Had we traveled through the Great Smoky Mountains over the beautiful Blue Ridge Parkway or had we gone via the coast passed the Outer Banks. I would have lovely scenery to describe for you. But we traveled on I95, and you know the scenery—gorgeous green trees lining the highway, browning grass as well, very few road signs, lots of exits with signs leading to food (Subway, McDonalds, Cracker Barrel, Sonny’s BBQ, an occasional family restaurant and such), others leading to lodging (Hampton Inn, Marriott Motels, Red Roof, and many more), and still others leading to gasoline.

We pay the most attention to anything that says “diesel” and any food restaurant where we dare to eat.

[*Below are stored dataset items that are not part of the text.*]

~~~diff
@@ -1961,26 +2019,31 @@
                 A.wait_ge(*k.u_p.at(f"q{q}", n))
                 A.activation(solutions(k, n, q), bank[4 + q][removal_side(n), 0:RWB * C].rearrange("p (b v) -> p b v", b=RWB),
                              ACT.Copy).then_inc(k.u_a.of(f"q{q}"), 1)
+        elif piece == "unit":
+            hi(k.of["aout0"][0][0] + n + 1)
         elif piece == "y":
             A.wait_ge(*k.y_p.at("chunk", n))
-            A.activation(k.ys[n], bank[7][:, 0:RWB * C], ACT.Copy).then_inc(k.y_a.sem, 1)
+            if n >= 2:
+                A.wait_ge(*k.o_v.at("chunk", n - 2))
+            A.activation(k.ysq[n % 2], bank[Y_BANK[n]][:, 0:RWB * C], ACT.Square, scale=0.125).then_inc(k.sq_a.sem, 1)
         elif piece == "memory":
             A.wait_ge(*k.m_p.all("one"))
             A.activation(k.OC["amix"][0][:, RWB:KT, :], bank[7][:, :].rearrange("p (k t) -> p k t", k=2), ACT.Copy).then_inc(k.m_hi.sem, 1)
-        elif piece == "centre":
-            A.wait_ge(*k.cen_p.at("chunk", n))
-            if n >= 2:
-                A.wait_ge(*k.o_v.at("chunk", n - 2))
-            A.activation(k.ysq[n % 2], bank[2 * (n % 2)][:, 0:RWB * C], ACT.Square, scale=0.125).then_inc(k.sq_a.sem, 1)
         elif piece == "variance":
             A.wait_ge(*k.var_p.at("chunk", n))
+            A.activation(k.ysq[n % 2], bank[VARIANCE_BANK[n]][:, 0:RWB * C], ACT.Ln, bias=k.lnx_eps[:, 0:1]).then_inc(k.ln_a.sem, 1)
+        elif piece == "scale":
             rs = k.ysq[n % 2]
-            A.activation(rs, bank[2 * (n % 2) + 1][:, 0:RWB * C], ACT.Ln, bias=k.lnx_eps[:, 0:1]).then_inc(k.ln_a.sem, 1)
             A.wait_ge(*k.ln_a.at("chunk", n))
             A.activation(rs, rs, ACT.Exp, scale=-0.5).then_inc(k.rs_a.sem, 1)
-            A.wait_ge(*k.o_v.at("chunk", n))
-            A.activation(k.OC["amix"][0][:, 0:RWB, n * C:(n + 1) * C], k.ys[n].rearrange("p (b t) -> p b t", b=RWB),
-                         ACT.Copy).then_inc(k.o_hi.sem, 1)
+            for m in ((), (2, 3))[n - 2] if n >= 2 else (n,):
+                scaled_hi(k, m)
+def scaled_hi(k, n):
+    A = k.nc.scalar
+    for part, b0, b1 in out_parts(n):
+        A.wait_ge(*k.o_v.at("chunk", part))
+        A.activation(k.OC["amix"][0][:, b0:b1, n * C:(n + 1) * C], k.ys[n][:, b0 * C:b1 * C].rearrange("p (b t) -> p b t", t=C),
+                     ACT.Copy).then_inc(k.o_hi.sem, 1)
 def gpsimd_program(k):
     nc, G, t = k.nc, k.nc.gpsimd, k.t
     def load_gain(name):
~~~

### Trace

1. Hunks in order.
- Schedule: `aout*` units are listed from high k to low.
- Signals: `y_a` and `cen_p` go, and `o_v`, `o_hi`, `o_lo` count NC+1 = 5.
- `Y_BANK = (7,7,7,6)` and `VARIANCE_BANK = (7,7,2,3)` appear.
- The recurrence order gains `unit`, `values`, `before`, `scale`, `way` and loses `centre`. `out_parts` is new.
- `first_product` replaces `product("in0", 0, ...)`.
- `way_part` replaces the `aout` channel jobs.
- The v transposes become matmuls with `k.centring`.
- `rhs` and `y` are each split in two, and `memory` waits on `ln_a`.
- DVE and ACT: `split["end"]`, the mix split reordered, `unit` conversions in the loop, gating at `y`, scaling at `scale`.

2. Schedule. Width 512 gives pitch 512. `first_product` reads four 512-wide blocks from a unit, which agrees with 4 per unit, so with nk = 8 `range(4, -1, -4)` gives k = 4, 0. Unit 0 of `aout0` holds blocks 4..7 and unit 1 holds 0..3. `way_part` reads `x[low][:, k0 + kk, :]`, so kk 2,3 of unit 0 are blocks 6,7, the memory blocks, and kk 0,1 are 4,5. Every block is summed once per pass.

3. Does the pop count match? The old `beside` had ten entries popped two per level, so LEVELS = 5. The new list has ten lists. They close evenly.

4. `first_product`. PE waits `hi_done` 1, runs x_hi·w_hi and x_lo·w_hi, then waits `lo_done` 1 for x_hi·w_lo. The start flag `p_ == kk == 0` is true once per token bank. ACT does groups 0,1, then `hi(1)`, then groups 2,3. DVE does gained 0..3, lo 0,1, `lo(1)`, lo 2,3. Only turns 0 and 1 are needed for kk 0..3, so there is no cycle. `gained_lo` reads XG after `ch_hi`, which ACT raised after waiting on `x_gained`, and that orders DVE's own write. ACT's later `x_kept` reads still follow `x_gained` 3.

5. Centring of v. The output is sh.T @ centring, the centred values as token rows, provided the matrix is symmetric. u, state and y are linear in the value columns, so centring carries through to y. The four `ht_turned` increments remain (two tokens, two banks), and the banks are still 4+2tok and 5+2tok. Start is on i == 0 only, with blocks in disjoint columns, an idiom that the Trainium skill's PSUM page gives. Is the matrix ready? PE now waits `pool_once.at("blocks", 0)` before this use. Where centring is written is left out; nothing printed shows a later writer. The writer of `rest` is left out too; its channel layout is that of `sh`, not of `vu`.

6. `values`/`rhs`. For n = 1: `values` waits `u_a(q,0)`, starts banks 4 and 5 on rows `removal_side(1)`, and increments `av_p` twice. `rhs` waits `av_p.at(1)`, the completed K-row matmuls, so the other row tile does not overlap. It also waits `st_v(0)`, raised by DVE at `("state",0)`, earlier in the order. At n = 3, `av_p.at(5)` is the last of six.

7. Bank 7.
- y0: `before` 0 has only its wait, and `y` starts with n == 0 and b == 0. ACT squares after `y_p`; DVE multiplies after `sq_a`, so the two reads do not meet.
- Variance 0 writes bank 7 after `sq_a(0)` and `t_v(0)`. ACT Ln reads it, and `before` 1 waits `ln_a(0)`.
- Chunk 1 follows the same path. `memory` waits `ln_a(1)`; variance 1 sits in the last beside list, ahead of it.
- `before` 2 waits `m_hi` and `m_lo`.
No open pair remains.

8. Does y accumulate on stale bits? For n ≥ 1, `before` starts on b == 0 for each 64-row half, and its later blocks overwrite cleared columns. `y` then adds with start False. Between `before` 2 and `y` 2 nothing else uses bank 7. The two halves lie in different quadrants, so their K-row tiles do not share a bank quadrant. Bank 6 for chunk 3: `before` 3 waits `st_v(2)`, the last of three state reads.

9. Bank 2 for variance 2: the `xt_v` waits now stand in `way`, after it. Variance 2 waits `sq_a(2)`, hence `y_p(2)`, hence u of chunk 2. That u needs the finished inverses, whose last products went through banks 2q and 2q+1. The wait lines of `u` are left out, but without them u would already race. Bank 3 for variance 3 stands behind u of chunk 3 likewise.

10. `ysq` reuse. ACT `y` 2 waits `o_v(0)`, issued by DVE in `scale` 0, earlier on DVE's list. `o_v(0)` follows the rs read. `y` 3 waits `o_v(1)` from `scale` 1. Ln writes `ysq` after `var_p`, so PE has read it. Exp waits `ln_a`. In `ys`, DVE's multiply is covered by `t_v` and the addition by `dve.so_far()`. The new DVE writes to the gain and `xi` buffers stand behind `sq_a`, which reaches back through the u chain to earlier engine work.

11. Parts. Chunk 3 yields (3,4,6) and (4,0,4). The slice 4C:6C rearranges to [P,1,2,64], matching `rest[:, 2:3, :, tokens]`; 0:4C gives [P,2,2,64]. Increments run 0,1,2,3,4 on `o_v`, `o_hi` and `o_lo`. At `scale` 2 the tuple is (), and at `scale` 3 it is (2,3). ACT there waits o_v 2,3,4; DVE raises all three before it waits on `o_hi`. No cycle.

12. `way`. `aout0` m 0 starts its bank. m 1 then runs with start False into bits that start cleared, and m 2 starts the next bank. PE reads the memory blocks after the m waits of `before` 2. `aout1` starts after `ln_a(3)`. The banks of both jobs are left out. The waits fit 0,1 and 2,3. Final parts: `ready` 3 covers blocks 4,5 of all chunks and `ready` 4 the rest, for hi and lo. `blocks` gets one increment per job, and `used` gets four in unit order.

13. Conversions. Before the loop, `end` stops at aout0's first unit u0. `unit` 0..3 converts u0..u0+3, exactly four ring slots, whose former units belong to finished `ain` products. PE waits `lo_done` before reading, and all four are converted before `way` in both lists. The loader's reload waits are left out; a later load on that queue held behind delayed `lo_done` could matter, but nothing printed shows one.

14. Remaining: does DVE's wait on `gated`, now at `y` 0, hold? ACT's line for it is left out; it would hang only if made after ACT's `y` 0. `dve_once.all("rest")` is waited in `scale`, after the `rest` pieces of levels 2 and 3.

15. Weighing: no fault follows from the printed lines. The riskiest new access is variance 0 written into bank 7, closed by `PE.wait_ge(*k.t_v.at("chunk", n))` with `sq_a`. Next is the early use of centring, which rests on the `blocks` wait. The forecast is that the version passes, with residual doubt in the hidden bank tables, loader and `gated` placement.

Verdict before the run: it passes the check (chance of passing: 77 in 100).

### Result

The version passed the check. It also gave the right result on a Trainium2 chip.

But today we needed to shop for a little food. So we went hunting for a Food Mart of any variety or a Walmart. After a few forays into the countryside, we finally found a Walmart, and satisfied our needs with no effort. RVers know, and others might like to know, that you can stay over night in a Walmart’s parking lot at no charge. There is security patrolling as well. Why would Walmart’s be so welcoming? A little research revealed that every camper who stays overnight spends a minimum of $50.00 shopping the next day in Walmart’s. Good deal for both of them. We haven’t done it yet.If we got stuck, we certainly would.

We’re almost back into routine, but still not quite. Driving along, we heard a loud clack, sounding like dishes falling out of cabinets. Why wouldn’t they? This mate had not done her job properly, which is to check all the locks on all of the cabinets and the dish cabinets over the sink were open. Fortunately everything is Corian, so no damage done. A good reminder to me to get back into routine—check locks, close windows, nothing left out that could fall or break, hand Allie the trash to put out for pickup, and as the sign on the way out says, “Don’t forget your spouse!”

Thanks to all of you for your emails. What fun it is to find them in the morning. I’m happy you are enjoying the blog and love your commentary. Ellen asks if anyone is familiar with “immature manure”.

We pass a sign which tells us that North Carolina is the “Most military-friendly state.” Allie tells me we are now passing Fort Bragg and Pope Air Force Base. I find the juxtaposition of military and friendly unnerving, though I imagine these bases are very good for the economy of North Carolina and possibly even good for the country.

We pass furniture stores, furniture shows, furniture warehouses, and I am reminded that NC was the gathering spot of all furniture designers and salespeople for may years. Perhaps it still is. There are also pottery shops, clothing stores, vineyards and tobacco fields galore. Among all these shops we do find signs advertising Glory canned goods—Southern-style cookin’ just like Grandma made—okra, cabbage, greens, yams, —ready-made and no cooking required. So far I haven’t been persuaded.

With all the road work we’ve seen (unlimited in Florida, some in Georgia, less in the Carolinas, and more in Virginia), I’ve decided that in my next life I’ll be in the barrier business—you know, those orange striped barriers on the side and all around any road work. We see hundreds of them all the time, some battered and beaten, but all proudly providing barriers to keep the workers safe. Think about it—they’re cheap, almost indestructible, need no maintenance, only housing and transportation. And you can use them over and over. Not a glamorous occupation, but I think it could be very lucrative.

Here’s Virginia. “Virginia is for lovers” says the sign. Now isn’t that better than friendly militaries? Virginia is also the seat of the first permanent English Colony, in 1607. Curiously, North Carolina had one first, founded by Sir Walter Raleigh, consisting of about 100 English fathers, mothers, and children, but it only lasted about a year and then disappeared. How’s that for a fact that you always wished you’d known?

This KOA park is lovely, not nearly full, but it’s very early in the season. Housing an RV is very inexpensive.  This park is one-third more expensive than any of the KOAs we were in up to now. Location, location, location.

Goodnight, dear family and friends. Day 4 will take us from Ashland VA to Carlisle, PA. A shoutout to Bobby Lerman’s alma mater, Dickinson.